I'm a newbie to python so please bear with me. I have a data frame where I want to replace values for specific strings. Below is my starting df (df_train):
A B C D
0 .5 Ex Ex Po
1 35 Gd TA Gd
2 52 TA Fa Ex
3 47 Bd Po Gd
I can easily replace the values I'd like and create a new df(df_train_scaled), per below:
df_train_scaled = df_train.replace(['Ex','Gd','TA','Fa','Po'], [5, 4, 3, 2, 1])
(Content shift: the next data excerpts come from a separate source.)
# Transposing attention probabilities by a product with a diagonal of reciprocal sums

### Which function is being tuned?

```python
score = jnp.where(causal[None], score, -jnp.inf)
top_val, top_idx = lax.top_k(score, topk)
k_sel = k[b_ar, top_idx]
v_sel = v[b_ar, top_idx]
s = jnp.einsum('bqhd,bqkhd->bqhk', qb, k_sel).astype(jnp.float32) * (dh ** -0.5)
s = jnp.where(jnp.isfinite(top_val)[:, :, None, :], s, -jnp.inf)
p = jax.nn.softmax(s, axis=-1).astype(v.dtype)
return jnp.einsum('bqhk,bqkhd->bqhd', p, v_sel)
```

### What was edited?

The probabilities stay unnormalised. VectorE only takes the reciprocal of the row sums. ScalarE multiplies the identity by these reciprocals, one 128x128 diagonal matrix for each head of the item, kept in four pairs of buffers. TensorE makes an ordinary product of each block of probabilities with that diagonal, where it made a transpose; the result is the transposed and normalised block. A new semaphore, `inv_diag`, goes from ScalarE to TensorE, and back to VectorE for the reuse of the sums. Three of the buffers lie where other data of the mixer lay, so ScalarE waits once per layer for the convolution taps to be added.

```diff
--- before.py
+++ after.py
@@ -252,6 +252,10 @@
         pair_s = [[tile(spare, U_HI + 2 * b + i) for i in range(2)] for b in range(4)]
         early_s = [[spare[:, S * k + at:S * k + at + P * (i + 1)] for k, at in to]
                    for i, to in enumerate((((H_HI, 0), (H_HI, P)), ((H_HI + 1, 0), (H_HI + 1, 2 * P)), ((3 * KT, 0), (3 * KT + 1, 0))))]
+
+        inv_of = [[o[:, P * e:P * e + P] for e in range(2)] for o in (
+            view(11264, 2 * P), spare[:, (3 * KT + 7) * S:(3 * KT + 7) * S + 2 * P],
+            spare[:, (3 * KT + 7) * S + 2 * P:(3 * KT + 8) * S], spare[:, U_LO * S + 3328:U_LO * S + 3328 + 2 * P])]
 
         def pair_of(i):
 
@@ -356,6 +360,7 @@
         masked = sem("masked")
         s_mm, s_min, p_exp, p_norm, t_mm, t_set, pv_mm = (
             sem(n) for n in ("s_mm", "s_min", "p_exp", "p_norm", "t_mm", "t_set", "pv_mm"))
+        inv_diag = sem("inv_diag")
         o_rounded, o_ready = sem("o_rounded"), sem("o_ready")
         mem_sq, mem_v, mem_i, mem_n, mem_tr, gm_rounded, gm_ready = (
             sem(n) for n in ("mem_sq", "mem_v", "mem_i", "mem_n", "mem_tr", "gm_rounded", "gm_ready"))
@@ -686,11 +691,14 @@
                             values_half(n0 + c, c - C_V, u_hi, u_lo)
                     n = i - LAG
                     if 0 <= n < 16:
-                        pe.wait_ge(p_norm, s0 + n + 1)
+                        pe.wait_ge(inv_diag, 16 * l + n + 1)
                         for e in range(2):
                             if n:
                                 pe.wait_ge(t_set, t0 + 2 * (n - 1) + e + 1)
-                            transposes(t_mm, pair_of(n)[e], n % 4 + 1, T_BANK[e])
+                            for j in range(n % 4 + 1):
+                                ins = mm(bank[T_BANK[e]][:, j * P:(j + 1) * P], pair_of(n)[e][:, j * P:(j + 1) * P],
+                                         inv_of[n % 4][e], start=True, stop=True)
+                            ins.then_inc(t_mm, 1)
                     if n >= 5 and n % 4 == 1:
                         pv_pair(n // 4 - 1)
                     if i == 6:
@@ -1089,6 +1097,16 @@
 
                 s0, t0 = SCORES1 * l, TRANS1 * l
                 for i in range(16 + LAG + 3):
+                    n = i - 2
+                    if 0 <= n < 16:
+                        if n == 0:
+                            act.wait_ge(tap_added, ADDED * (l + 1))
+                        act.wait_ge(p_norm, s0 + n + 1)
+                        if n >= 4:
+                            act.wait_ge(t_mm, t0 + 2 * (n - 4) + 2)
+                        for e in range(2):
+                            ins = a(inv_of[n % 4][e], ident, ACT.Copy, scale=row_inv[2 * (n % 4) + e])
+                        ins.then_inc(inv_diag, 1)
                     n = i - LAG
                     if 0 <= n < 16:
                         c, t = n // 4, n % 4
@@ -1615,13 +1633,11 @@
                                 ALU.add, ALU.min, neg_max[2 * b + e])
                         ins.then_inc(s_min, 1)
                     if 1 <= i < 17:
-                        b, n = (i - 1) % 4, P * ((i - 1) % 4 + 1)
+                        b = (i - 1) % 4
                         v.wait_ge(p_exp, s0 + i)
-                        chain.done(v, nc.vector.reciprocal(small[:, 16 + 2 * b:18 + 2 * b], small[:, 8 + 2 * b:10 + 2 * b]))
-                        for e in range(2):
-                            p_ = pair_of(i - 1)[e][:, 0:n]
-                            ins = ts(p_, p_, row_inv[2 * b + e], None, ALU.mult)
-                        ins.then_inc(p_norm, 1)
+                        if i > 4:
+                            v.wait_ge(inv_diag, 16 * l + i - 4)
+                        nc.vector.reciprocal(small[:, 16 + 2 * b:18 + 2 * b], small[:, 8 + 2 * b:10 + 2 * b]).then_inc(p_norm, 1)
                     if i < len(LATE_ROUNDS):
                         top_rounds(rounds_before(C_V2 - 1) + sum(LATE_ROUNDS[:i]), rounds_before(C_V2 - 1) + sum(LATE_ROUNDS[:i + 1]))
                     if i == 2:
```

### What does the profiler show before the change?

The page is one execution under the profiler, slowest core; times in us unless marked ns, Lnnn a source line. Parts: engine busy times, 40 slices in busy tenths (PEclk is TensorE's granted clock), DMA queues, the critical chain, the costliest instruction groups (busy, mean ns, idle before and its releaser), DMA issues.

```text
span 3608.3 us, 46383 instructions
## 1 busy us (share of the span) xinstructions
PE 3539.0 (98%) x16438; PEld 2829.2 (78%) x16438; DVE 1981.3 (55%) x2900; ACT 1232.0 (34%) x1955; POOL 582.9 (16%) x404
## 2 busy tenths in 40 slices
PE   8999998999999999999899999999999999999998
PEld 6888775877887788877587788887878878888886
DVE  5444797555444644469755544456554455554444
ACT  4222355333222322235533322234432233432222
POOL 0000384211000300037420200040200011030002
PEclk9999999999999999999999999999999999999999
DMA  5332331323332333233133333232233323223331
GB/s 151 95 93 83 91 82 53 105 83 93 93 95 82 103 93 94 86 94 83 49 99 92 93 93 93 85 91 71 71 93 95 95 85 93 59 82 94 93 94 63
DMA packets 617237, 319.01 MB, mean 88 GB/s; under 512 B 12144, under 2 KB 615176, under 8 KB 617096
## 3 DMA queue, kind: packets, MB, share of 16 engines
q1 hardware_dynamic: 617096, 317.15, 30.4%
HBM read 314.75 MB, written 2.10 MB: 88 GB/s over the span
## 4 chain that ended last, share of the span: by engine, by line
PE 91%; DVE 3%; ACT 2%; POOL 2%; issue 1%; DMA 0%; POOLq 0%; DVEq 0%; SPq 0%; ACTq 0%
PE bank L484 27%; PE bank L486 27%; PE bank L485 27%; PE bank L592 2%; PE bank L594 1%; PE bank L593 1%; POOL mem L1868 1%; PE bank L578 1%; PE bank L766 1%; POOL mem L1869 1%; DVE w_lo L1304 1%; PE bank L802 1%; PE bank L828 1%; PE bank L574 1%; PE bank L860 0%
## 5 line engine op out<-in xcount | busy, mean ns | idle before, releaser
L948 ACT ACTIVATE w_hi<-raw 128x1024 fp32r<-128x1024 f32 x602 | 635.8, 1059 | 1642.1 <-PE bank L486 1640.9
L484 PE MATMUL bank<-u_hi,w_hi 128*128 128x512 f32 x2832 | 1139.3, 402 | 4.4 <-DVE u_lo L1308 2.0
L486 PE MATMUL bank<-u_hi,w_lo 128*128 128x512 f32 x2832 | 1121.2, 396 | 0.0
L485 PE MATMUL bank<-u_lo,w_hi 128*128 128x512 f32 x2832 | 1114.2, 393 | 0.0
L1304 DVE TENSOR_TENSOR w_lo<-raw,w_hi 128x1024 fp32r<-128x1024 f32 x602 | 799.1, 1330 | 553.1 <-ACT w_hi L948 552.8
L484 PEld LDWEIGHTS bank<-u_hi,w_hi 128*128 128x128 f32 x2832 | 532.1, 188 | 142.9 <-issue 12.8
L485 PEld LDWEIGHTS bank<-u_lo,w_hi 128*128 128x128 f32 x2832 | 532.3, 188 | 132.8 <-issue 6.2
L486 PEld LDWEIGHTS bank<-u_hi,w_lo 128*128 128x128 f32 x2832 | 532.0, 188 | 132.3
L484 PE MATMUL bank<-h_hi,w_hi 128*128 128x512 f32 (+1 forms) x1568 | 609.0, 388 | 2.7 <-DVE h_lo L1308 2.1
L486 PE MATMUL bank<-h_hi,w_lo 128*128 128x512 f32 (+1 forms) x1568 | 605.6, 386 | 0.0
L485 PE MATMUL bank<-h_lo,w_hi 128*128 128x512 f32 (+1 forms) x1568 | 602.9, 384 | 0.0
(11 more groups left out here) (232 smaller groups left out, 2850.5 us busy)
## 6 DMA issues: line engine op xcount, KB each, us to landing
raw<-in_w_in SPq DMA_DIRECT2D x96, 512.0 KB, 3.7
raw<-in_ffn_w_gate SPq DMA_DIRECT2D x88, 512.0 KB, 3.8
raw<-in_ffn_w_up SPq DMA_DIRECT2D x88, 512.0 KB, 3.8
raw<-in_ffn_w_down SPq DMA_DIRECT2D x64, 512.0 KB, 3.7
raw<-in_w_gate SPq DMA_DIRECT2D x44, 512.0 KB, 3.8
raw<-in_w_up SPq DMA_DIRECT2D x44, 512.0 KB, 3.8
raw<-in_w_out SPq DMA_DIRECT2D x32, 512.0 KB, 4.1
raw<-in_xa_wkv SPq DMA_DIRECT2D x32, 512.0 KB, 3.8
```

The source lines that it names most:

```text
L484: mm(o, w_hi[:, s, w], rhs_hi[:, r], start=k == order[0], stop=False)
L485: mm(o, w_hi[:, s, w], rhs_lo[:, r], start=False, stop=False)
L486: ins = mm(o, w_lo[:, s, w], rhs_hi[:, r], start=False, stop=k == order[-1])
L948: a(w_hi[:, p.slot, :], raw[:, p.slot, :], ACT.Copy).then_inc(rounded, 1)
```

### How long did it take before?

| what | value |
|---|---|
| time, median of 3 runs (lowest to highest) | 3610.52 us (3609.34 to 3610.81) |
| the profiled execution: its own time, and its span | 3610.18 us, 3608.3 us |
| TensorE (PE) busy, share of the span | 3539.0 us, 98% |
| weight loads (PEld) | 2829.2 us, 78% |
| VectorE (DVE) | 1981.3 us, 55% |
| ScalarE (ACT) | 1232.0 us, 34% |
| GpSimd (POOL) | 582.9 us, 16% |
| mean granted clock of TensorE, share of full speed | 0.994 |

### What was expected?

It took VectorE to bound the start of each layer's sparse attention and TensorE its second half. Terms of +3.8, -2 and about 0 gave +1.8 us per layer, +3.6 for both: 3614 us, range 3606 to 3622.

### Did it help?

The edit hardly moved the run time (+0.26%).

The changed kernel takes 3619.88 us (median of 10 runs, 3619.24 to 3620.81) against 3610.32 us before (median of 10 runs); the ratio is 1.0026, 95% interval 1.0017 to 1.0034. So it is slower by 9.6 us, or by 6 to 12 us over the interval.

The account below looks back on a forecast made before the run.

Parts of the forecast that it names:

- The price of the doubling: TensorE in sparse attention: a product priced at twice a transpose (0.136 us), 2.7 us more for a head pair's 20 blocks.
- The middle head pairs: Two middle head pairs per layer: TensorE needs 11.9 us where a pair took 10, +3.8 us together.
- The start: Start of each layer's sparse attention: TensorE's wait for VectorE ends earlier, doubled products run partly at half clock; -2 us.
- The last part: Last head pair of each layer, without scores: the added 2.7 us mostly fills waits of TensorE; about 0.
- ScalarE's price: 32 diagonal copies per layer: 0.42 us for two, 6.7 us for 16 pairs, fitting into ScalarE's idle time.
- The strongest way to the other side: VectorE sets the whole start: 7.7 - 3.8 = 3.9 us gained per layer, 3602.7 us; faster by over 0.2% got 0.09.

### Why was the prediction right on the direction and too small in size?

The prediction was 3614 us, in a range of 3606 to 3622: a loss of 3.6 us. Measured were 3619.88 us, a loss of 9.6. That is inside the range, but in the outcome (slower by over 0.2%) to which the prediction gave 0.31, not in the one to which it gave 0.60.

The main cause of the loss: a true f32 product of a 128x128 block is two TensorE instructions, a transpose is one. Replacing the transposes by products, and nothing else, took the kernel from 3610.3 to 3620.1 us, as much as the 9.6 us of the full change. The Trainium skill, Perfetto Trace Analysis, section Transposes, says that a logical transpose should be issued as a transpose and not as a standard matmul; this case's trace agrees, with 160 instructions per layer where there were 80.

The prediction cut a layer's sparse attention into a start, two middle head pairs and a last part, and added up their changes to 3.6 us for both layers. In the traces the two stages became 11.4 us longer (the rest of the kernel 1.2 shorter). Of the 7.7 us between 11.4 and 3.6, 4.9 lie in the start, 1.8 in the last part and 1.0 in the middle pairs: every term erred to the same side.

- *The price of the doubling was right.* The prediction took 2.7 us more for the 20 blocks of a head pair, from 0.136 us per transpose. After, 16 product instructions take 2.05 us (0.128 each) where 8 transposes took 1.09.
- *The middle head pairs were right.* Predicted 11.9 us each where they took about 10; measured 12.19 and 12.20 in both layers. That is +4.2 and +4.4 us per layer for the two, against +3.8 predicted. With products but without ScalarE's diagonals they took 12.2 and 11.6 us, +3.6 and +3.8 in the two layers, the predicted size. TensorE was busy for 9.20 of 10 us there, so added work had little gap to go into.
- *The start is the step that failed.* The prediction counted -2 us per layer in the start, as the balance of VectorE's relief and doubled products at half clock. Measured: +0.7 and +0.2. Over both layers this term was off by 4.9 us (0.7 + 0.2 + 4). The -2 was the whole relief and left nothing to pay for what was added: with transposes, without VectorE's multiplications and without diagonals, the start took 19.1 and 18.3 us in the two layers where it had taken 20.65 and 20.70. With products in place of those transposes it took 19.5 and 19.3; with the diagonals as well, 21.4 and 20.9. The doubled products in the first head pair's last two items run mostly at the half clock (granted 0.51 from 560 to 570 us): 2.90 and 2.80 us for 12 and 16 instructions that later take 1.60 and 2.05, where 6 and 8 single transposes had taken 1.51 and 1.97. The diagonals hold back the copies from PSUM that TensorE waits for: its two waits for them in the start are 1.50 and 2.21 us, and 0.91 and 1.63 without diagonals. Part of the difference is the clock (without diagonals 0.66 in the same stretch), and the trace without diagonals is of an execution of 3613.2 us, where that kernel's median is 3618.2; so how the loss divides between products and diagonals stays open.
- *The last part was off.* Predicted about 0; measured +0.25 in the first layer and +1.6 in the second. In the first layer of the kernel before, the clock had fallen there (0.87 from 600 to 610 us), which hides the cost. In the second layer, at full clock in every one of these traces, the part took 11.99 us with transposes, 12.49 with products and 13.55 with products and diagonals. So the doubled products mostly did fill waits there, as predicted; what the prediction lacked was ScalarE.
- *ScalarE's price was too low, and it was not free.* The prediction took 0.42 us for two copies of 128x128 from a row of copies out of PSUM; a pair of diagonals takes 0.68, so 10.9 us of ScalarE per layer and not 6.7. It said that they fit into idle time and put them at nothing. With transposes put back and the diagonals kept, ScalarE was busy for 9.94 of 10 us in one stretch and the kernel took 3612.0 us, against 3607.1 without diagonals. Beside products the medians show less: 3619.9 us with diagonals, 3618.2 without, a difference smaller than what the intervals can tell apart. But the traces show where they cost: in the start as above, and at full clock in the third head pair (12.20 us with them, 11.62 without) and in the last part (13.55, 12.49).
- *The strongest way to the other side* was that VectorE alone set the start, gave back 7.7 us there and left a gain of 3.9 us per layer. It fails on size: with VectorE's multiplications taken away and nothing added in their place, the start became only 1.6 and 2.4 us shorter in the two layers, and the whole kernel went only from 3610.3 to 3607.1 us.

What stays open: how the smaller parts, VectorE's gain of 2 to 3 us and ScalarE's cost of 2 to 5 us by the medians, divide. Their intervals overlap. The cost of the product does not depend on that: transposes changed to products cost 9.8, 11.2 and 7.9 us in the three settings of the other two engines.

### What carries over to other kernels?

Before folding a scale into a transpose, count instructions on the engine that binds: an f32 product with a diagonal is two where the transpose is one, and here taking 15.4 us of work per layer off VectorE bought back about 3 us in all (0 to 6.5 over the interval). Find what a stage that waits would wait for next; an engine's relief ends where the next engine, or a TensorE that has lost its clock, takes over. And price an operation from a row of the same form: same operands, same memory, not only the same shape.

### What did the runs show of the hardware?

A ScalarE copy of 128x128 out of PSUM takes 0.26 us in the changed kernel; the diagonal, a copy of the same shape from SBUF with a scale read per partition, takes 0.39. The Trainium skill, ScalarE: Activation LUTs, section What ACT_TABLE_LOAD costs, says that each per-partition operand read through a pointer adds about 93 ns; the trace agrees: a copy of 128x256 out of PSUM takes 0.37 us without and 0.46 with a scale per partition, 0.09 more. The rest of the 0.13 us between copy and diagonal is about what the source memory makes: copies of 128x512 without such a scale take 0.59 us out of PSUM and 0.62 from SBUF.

I'm curious if I should do this and go to a new df(df_train_scaled) to continue data pre-processing before modeling, or if I should create a new column in the same df (df_train). Regardless of the answer, I do want to figure out how to add a new column to the same df with the replaced values. Output below:
A B B_new C C_new D D_new
0 .5 Ex 5 Ex 5 Po 1
1 35 Gd 4 TA 3 Gd 4
2 52 TA 3 Fa 2 Ex 5
3 47 Gd 4 Po 1 Gd 4
If I do this, I can experiment to see if my ordinal, or scaled, variables will perform better in my modeling efforts. Thanks in advance for any help!
You can simply append two tables together:
df_train_scaled = df_train.iloc[:,1:].replace(['Ex','Gd','TA','Fa','Po'], [5, 4, 3, 2, 1])
df_train_scaled.columns = [x + "_new" for x in df_train_scaled.columns]
pd.concat([df_train, df_train_scaled], axis=1)